At the same time, Peter deposits 100 into a separate account. Peter’s account is credited
interest at a force of interest of δ. After 15 years, the value of each account is 200.
Calculate i(12) and δ.

2. The force of interest for an investment account is given by δt = 3/(t + 50), t > 0 . If 100 is
deposited to the account at time 5, determine the account value at time 9.

3. Bruce wants to buy a 20-year annuity. The annuity will pay $2000 at the end of each year for
the first ten years, and pay $3000 at the end of each year for the next ten years.
What is the present value of the annuity, if the annual effective interest rate is 5%?

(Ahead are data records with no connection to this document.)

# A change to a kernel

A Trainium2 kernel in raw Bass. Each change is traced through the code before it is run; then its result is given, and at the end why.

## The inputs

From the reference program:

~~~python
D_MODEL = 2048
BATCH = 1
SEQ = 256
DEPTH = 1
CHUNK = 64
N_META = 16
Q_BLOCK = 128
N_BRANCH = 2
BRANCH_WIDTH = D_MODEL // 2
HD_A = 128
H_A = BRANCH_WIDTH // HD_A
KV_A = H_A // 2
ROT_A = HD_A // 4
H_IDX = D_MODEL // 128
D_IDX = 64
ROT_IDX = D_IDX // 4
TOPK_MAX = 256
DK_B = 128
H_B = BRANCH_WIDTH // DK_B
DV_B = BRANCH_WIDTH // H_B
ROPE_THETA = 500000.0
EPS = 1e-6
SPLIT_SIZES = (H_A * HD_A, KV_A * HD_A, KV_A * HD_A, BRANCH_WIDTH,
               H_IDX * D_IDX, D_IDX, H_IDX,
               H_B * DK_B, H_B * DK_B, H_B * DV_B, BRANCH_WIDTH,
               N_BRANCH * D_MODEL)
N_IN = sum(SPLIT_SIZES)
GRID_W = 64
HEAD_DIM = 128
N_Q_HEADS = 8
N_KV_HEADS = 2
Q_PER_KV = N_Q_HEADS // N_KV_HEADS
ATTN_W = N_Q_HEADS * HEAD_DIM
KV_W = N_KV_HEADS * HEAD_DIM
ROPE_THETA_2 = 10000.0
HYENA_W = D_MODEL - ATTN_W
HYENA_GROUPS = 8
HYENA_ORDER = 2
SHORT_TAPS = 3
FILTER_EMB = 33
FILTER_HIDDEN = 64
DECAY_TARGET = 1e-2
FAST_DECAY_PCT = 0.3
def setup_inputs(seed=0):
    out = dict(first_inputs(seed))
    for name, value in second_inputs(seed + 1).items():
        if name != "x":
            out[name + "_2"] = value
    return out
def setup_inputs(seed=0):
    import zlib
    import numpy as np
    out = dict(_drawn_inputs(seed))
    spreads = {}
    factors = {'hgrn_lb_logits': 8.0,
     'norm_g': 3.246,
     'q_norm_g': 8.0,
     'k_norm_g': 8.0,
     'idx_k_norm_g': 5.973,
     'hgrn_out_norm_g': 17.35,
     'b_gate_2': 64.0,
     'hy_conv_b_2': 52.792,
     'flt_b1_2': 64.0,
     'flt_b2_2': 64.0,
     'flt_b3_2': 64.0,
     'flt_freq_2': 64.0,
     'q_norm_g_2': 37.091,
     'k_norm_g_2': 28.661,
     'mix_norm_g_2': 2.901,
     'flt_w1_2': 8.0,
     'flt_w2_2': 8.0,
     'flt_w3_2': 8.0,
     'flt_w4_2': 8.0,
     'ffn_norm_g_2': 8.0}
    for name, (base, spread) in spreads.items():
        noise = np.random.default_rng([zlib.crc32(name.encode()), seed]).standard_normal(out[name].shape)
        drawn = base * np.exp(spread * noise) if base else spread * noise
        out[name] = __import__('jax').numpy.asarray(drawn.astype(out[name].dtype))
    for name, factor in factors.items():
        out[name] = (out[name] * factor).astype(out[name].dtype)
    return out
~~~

4. Tom and Mary decide at the birth of their daughter that they will need to provide 200,000
at their daughter’s 18th birthday to fund her college education. They plan to contribute
X at each of their daughter’s 6th through 17th birthdays to fund the money needed. They
anticipate earning a constant 5% annual effective interest rate on their contributions.
Determine X.

5. A 48-month car loan of $12,000 can be completely paid off with monthly payments of $300
made at the end of each month. What is the nominal rate of interest convertible monthly on
this loan?

6. An education fund of $20,000 provides a payment of $1000 every six months starting
immediately. If the fund balance is not able to pay $1000 at any of the future payment dates,
it will pay whatever left in the fund. Calculate the number of payments, and the final payment
to exhaust the fund, if i(2) = 6%.

7. A perpetuity-immediate pays 1500 per year. Alice receives the first 20 payments and Denise
receives the remaining payments. Alice’s share of the present value of the original perpetuity
is 30%. The annual effective rate of interest is a same constant for each year.
Calculate the present value of the payments received by Denise.

8. Jack inherited a perpetuity-due, with annual payments of 10,000. He immediately exchanged


the first 10 payments of the perpetuity for a perpetuity-immediate having the same present
value. The perpetuity-immediate has annual payments of X starting at the end of the 11th
year.
All the present values are based on an annual effective interest rate of 5.5%. Calculate X.